Ahora bien: ¿Qué pasa si el contexto no es periodístico? ¿Y si fuera un espectáculo de interés general? Si la finalidad no es registrar hechos sino construir los acontecimientos: ¿Qué reglas éticas caben? ¿Existen? ¿Permiten utilizar cualquier recurso? ¿Se puede admitir que los contenidos no periodísticos tengan principios de autorregulación éticos y estéticos más relajados que los que se pretenden para el periodismo? ¿Cómo los profesionales del periodismo podrían considerar que sus labores de investigación sean asumidas por quienes no tienen experiencia o preparación profesional? ¿Cómo hacernos cargo y discutir si niños, niñas o adolescentes pueden ser comprometidos en imágenes que los vinculan a prácticas que sugieran su explotación de cualquier forma? ¿Qué decir de la estigmatización de la mujer? ¿Es razonable que el hilo se corte por lo más delgado y quien sufra primero las consecuencias de lo hecho –a título personal y con riesgo de procesos penales– sea quien aparece en cámara? ¿No es ya hora de que los periodistas cuenten con cláusulas que les permitan mantener indemnes sus principios (los cuales no deben estar fijados por una ley) frente a las empresas? ¿Es dable pensar lo mismo respecto de la actividad publicitaria y que los trabajadores creativos tengan también cláusula de conciencia?
No es el caso pretender la promoción de un debate sobre tribunales de ética o leyes que impongan ni principios éticos obligatorios ni restricciones a la libertad de expresión, como posiblemente surgirán iniciativas al respecto como reacción desde algunos sectores.

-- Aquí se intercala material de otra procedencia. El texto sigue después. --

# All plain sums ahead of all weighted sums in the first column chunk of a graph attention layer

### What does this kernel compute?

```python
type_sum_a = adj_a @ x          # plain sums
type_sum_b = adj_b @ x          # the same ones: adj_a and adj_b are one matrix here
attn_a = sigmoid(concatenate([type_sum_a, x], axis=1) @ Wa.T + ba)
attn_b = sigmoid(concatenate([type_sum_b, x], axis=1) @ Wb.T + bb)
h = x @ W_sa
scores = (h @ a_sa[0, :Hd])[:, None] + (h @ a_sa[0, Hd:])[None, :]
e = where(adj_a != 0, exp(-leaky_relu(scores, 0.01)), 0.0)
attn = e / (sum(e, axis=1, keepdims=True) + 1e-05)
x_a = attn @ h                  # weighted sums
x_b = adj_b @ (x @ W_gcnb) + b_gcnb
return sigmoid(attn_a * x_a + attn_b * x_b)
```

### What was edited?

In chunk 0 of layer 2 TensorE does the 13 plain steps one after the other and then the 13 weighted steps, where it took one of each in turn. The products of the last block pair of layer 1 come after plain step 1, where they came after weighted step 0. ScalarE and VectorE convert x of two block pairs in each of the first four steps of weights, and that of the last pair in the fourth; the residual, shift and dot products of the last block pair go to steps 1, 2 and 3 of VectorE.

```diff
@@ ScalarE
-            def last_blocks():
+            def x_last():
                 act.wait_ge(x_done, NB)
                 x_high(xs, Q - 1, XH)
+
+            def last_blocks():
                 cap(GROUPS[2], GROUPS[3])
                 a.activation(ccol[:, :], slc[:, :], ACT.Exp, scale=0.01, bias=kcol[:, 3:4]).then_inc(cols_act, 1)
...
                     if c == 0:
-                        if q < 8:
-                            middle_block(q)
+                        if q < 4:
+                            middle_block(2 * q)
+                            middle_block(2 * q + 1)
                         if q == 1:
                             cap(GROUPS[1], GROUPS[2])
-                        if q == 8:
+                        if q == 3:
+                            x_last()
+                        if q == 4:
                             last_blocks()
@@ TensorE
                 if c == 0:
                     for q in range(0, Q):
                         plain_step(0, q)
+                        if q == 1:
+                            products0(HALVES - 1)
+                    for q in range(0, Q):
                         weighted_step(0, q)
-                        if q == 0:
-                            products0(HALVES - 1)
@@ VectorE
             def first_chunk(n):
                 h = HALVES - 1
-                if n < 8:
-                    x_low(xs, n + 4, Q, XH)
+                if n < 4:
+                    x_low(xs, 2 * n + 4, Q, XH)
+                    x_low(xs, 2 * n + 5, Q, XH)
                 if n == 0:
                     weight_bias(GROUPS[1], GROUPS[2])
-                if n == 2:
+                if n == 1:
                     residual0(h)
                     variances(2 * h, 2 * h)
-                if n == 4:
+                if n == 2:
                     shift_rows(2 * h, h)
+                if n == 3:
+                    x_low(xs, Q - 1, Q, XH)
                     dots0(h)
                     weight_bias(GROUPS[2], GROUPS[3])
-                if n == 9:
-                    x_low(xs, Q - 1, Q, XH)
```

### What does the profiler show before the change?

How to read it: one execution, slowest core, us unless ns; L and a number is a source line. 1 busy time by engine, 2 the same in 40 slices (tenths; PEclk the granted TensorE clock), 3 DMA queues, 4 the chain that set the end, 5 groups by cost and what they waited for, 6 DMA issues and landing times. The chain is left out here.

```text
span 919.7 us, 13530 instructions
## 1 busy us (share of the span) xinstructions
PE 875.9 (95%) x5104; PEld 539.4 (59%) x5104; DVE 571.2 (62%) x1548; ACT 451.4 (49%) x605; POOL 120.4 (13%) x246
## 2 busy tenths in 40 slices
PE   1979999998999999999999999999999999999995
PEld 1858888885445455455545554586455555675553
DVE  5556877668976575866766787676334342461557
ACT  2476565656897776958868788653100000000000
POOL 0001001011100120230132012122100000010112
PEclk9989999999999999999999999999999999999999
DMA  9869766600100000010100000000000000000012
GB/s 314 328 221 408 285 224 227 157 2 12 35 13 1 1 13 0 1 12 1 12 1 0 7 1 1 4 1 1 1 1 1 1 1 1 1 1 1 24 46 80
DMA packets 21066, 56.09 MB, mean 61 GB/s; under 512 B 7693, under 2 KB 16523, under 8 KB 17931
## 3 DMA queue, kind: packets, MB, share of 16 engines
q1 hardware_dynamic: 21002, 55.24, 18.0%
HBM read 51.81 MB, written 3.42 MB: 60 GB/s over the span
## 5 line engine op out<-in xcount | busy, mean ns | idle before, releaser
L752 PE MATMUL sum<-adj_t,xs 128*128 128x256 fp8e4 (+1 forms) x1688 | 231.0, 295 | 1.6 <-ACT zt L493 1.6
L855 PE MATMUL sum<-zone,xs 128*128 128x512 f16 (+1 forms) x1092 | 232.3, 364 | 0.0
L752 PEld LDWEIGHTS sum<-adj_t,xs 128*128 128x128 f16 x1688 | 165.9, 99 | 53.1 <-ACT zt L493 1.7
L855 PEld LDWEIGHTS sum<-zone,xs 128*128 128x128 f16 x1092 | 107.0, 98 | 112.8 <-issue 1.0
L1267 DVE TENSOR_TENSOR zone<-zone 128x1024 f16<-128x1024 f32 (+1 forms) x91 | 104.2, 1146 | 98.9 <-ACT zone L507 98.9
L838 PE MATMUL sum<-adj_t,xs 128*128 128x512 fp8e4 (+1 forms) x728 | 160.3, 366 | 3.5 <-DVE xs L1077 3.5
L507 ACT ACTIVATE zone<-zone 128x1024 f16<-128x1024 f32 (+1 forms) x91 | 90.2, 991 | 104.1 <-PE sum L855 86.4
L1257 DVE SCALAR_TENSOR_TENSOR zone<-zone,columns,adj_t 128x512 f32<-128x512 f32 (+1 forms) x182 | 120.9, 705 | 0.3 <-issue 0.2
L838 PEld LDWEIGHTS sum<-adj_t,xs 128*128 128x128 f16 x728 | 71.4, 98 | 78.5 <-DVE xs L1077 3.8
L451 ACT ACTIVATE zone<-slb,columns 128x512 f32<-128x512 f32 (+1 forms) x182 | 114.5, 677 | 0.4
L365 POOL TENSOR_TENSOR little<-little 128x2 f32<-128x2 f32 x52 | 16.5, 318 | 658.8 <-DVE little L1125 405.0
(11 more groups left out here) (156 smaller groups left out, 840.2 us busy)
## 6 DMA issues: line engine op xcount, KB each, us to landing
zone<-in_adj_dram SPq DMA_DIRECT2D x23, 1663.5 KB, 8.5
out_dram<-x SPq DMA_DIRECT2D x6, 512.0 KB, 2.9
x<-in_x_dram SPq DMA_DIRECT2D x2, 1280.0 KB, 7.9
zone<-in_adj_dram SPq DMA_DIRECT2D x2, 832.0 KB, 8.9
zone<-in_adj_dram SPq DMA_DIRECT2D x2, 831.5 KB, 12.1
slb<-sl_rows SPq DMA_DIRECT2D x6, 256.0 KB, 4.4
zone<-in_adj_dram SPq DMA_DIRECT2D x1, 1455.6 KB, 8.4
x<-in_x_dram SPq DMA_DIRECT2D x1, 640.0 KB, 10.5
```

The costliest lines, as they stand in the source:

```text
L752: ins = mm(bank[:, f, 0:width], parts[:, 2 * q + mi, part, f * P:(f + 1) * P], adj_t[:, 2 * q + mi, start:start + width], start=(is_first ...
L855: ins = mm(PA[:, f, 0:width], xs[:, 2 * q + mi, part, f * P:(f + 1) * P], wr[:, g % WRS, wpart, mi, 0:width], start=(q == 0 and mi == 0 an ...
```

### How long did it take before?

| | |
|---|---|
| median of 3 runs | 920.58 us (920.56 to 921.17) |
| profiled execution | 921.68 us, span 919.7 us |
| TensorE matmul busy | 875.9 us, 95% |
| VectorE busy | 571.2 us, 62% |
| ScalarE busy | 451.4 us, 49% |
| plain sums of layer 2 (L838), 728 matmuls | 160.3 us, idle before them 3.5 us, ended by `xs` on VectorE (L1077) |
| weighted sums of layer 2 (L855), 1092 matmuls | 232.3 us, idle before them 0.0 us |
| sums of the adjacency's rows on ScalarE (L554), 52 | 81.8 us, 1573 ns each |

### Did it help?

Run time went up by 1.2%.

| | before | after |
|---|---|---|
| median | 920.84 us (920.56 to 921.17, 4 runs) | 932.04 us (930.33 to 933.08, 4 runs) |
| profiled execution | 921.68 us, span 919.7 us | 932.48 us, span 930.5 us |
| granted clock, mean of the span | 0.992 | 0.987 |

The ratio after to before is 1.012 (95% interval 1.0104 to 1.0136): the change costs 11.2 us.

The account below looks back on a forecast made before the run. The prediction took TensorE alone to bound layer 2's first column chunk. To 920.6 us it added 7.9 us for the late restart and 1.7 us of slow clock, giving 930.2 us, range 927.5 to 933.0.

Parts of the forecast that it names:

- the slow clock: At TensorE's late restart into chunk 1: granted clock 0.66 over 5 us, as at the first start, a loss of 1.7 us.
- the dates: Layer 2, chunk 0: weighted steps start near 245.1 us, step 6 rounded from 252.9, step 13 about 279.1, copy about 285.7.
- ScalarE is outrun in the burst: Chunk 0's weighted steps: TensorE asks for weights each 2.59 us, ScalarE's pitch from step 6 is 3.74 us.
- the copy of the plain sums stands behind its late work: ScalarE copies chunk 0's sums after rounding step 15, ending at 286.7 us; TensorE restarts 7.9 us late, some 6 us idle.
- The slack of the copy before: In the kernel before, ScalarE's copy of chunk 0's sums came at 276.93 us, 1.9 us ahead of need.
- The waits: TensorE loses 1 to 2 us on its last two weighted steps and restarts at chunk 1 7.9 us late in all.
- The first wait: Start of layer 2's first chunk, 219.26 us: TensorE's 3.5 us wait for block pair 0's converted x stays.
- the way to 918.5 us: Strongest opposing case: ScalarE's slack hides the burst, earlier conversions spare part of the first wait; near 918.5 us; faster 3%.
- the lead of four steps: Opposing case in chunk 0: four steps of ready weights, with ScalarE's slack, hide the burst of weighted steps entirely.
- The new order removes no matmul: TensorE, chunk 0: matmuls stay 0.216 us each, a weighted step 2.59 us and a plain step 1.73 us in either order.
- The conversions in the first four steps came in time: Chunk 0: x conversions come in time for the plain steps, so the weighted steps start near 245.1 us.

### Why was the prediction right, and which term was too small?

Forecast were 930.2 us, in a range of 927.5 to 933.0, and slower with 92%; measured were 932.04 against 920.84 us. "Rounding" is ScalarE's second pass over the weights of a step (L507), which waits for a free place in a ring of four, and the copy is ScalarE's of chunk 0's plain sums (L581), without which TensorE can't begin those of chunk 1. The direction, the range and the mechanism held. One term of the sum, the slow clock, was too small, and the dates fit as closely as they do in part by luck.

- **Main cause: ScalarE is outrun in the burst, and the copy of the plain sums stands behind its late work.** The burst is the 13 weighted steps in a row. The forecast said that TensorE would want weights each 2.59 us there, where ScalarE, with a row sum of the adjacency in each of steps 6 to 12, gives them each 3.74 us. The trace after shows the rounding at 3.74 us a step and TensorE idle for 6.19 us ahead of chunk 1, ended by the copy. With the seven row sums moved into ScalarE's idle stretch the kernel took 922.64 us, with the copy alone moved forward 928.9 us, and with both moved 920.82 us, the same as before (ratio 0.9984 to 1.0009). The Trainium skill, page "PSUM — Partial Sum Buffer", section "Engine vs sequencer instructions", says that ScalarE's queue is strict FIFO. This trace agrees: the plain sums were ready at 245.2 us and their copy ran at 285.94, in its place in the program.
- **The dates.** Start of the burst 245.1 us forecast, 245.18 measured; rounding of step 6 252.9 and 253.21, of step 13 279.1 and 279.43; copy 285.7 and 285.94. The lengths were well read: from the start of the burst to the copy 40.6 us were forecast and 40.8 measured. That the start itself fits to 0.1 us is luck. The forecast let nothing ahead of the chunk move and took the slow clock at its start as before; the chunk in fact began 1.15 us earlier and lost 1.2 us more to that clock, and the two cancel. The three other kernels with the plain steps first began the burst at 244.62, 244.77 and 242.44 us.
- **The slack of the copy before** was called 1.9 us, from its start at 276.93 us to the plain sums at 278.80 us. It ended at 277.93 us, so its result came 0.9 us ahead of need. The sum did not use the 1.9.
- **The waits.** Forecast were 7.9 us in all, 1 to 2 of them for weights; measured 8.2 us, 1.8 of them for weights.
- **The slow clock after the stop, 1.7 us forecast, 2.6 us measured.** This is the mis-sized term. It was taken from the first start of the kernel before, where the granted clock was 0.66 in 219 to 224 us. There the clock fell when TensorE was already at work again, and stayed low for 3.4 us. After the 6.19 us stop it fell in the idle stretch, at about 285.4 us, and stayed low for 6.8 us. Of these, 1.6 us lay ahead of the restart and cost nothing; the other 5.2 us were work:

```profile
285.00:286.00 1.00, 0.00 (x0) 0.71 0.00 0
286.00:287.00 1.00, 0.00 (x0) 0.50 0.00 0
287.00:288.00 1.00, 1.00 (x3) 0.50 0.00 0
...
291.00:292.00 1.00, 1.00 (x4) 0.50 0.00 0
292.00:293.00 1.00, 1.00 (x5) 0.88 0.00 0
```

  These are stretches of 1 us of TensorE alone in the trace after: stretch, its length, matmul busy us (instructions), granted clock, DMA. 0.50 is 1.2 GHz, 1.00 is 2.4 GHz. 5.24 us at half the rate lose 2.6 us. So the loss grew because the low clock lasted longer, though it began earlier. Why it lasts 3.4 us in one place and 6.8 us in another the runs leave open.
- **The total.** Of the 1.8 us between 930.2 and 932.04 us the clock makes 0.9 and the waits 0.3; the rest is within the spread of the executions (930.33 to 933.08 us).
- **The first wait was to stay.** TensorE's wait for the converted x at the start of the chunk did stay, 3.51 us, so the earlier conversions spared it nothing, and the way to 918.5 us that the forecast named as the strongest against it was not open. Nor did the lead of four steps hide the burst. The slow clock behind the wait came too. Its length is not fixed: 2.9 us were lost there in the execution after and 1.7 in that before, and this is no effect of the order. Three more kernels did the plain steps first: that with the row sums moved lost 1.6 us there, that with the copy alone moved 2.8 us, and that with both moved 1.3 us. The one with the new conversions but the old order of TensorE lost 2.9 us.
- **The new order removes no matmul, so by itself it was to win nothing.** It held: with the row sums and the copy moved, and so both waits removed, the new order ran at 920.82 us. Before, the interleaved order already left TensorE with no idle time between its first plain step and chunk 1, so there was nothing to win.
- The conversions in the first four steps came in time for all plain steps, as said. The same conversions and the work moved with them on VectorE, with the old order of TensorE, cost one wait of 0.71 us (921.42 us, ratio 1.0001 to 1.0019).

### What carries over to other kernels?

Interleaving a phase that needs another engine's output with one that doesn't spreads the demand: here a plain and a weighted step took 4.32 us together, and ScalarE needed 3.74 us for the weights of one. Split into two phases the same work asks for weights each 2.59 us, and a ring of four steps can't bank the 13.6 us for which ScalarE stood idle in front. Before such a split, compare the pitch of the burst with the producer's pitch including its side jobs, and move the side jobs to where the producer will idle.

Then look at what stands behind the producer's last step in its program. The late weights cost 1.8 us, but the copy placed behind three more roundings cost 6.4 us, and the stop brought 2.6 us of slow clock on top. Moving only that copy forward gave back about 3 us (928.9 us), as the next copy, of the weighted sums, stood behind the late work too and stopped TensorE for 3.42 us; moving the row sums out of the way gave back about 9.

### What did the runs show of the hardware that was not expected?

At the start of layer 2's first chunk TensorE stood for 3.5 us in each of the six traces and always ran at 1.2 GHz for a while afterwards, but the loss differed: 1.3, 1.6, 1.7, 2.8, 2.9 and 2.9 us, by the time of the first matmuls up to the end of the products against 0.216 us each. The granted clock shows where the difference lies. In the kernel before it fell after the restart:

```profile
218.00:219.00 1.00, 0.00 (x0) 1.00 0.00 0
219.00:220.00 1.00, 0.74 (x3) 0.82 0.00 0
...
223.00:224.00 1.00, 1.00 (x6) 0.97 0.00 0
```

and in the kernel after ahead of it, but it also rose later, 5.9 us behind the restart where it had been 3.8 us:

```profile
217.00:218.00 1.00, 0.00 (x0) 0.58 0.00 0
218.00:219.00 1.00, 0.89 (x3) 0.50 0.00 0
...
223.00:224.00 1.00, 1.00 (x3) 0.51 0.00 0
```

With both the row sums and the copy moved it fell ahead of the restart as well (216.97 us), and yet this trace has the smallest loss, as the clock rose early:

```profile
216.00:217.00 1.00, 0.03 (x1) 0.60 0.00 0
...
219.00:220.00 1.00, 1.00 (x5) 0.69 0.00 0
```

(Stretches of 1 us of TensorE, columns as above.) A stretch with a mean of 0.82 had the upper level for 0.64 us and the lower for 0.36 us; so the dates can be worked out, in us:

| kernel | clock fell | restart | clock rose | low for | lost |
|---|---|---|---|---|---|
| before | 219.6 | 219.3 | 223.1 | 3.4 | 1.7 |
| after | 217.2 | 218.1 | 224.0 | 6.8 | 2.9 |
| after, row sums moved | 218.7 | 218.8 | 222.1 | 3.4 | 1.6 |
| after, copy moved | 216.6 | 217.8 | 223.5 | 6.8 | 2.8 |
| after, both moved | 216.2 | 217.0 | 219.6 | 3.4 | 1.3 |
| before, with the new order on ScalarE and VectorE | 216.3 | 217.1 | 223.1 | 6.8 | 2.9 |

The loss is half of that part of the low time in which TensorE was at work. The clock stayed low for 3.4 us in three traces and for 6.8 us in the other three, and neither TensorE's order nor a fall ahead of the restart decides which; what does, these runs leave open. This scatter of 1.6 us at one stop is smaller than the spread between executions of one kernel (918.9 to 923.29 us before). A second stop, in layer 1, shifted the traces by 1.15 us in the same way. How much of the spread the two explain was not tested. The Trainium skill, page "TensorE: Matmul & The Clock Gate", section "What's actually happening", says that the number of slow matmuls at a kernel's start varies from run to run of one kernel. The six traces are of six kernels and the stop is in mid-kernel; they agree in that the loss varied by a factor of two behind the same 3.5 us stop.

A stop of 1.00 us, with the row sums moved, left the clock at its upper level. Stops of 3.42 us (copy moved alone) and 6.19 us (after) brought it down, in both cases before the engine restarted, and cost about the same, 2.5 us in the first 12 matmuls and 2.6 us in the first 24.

Sí parece menester invitar a que los debates sobre contenidos, estéticas y estándares que pongan en juego los derechos y obligaciones de los trabajadores de los medios, de las empresas de medios de comunicación social y los derechos de los públicos –el plural es adrede– sean menos espasmódicos y muchísimo más visibles. En el año 2004 el Comité para la Eliminación de la Discriminación Racial de las Naciones Unidas le “recomendó” en su informe individual a la Argentina que tomara medidas para combatir la propaganda racista en los medios de información y nadie parecía asumir que ello importa la discusión de qué se emite y quién lo decide.
Quizá sea necesario insistir respecto a que no es posible contemplar como solución salir a hacer leyes sino visibilizar las cuestiones y discutirlas escuchando la polifonía de voces de nuestra sociedad, y no acallándolas como si nada ocurriera. La Corte de los Estados Unidos ha dicho –en el que sea posiblemente el caso más famoso de radiodifusión (“Red Lion vs. FCC”)– que “es el derecho de los oyentes y televidentes, y no el derecho de los radiodifusores, el que es supremo en el caso”. Con más pluralidad, más debate y más derechos para los públicos las cosas deberían ir mejorando.
* Doctor en Comunicación. Abogado. Docente e investigador. Ex vicedecano de la Facultad de Ciencias Sociales UBA.